Tonight I saw “End of the Spear” and “He Say, She Say” on DVD. I expected both to be boring and so-so. But I was pleasantly surprised as both were enjoyable.
“End of the Spear” was an interesting true story based on Christian missionaries who try to make contact with the very violent Waodani tribe of people in the Ecuadorian jungles in the 1950’s. Through hardship, sacrifice, and forgiveness among other things, the Waodani tribe ends its endless cycle of death and revenge to further their people. That wasn’t a great summary of the movie, but I liked it.
“He Say, She Say” is a musical stage about a little storefront church and nightclub next door to each other in Detroit. After some drug dealers kill the pastor of the church, the deed to the church is up for grabs to the highest bidder, namely, the owner of the nightclub and biggest drug dealer in the city. The church needs a miracle if it wants to still be the light on the block of darkness, and the new pastor might be the thing they been looking for. Okay, so that was a sucky summary too, but it was also very enjoyable.

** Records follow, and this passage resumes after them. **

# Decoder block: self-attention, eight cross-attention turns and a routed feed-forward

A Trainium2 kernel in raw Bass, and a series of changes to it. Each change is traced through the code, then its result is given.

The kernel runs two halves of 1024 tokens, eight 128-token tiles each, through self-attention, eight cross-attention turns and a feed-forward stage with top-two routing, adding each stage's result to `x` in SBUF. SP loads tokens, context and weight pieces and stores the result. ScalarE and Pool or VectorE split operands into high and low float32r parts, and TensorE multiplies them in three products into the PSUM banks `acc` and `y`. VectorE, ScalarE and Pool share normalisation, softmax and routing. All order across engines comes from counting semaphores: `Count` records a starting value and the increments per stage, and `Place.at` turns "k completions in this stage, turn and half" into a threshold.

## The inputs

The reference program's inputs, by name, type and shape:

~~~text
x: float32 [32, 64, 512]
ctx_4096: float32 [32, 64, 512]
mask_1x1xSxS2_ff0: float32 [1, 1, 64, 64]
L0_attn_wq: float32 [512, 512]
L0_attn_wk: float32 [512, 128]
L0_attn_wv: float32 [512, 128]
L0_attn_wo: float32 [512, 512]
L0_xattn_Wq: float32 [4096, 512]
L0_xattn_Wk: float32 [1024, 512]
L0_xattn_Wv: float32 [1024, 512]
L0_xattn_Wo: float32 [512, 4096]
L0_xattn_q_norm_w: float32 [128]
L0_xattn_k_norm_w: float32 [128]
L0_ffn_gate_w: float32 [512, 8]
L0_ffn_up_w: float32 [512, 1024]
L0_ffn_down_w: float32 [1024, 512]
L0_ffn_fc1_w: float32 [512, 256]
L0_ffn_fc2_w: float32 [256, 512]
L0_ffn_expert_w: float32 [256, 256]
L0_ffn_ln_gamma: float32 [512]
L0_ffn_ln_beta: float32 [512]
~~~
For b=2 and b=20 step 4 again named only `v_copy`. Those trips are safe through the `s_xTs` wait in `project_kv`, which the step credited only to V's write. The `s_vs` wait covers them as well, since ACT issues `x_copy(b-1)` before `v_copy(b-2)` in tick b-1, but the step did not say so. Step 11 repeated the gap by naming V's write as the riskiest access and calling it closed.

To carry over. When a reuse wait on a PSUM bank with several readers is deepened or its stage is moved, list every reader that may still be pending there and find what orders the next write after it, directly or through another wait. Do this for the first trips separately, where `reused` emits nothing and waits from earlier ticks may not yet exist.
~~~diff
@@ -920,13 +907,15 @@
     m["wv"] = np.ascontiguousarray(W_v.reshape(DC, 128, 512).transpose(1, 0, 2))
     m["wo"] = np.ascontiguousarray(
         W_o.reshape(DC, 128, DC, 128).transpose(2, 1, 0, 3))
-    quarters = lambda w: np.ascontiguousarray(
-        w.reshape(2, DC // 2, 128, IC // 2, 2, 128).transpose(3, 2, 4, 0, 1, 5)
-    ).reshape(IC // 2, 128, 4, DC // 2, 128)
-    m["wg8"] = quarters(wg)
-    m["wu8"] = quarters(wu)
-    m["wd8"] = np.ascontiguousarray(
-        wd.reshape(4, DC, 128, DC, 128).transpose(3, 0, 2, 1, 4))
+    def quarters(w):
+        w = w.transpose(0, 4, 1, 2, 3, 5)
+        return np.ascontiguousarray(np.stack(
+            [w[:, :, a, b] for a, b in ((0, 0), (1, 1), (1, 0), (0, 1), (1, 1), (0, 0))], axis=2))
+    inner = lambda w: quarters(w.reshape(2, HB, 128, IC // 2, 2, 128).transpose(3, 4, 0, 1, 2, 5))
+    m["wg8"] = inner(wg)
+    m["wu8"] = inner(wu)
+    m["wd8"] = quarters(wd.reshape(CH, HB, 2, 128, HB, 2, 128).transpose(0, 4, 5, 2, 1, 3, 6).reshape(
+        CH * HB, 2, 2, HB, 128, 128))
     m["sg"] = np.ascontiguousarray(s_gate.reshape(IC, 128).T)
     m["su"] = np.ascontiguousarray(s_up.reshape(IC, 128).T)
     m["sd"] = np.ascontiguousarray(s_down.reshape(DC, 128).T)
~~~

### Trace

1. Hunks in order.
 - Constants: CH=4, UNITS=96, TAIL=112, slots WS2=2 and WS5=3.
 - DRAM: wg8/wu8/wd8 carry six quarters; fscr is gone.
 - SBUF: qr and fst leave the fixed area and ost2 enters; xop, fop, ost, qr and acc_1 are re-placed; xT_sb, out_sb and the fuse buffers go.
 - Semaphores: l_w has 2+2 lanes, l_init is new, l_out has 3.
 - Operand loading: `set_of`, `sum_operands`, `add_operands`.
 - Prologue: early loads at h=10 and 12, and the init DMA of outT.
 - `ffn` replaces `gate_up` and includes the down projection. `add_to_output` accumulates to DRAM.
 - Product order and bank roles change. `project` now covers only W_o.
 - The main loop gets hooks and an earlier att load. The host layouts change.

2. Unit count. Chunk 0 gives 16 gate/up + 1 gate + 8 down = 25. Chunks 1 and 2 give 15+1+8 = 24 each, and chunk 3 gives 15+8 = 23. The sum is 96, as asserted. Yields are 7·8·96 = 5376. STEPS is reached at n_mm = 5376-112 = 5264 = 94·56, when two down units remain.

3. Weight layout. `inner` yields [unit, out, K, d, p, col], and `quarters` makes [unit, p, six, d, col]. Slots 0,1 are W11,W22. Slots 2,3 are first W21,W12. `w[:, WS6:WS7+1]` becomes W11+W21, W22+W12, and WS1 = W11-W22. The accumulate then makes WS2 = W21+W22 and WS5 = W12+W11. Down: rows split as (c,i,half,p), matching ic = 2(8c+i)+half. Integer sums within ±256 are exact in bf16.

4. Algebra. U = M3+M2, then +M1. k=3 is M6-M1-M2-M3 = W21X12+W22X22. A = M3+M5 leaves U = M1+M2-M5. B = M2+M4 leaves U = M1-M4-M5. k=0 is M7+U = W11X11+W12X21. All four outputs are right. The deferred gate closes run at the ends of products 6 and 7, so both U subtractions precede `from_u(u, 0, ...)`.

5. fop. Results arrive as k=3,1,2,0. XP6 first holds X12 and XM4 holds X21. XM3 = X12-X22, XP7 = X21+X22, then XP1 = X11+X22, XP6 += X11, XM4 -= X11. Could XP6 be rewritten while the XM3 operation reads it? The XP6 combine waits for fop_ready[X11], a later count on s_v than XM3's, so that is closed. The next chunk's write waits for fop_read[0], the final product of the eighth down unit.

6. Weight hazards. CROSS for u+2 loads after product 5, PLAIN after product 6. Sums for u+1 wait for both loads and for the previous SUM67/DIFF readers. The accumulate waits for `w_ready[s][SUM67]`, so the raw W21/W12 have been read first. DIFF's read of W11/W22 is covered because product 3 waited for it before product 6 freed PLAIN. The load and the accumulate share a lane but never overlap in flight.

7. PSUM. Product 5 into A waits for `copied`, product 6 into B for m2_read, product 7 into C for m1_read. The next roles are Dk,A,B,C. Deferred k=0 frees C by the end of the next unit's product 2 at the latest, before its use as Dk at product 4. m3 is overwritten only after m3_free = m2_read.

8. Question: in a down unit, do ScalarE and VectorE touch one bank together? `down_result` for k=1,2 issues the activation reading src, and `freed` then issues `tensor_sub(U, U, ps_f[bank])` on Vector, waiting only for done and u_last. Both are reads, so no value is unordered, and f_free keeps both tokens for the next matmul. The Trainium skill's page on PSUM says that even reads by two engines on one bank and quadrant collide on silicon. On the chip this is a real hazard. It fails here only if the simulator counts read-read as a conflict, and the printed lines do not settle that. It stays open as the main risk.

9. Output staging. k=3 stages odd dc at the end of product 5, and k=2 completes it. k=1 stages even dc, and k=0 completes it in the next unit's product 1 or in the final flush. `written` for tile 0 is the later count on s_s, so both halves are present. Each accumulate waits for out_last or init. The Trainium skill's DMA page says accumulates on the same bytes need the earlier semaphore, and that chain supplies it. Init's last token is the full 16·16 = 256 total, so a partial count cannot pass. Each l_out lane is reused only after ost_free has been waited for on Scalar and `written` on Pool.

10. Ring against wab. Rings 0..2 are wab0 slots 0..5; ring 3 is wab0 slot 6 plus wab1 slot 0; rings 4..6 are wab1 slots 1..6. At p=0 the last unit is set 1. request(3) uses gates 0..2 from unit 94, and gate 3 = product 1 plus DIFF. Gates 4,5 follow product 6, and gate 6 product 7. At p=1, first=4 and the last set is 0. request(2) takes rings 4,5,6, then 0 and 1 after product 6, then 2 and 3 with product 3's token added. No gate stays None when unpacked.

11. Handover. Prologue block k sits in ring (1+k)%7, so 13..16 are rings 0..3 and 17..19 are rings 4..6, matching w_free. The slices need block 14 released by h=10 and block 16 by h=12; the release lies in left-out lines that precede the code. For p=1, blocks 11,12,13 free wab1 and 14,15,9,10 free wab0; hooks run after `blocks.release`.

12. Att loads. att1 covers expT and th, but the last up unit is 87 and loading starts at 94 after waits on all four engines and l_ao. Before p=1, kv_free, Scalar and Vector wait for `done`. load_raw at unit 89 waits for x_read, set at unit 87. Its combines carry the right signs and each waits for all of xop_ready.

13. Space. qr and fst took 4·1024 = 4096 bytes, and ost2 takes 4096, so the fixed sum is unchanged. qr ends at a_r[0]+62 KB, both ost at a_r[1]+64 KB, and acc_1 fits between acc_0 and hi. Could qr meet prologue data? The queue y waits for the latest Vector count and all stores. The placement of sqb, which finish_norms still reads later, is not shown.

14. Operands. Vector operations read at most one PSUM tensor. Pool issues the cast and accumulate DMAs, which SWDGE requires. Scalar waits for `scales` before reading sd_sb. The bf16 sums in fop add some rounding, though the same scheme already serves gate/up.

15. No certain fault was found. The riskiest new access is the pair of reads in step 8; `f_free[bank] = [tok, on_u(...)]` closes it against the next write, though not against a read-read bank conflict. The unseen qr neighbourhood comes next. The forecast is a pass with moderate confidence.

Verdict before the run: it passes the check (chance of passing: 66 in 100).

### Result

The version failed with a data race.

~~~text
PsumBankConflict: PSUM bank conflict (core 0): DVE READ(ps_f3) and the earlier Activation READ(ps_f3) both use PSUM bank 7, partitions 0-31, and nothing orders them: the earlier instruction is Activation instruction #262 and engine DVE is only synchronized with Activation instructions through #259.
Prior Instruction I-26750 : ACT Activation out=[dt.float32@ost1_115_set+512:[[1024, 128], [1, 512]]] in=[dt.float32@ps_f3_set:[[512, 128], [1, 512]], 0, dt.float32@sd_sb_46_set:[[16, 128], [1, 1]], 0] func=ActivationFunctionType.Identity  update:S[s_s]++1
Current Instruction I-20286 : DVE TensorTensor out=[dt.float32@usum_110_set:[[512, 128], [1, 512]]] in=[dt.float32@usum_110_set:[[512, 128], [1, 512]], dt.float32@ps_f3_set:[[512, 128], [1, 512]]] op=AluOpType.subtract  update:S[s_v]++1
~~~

Oh, and “Disturbia” is good. “Fracture” is pretty good too, but the latter part of the movie got messed up because the projectionist put the reel in backwards. So it was playing backwards and upside down in slow motion. It sucked cuz no one did anything for about five minutes and we were like watching something that didn’t make sense. And then it took twenty minutes for them to rewind the reel and play it right. So then when they started again, there was something missing. We missed a scene or scenes and it kinda didn’t make sense. It seemed like there was some jumpcuts that weren’t supposed to be there either, so maybe the studio sent a bad unfinished version. But either way, it was coherent enough to make sense in the end. But for some reason, I still felt something was unresolved in the movie. It could have been bad storytelling, but it could have also been the bad projectionist or print. So I’m gonna say I liked “Fracture” because both main characters, Ryan Gosling and Anthony Hopkins, are terrific. Hopkins is so wonderful at being the calculating bad guy, and Gosling is believable as the hotshot, but not overly-cocky, lawyer, on his way out of criminal law into corporate law, but stuck because of this one last case. Anyway, kindalike a John Grisham version of “Silence of the Lambs” when I think about it. I have to review it by wednesday morning for INK.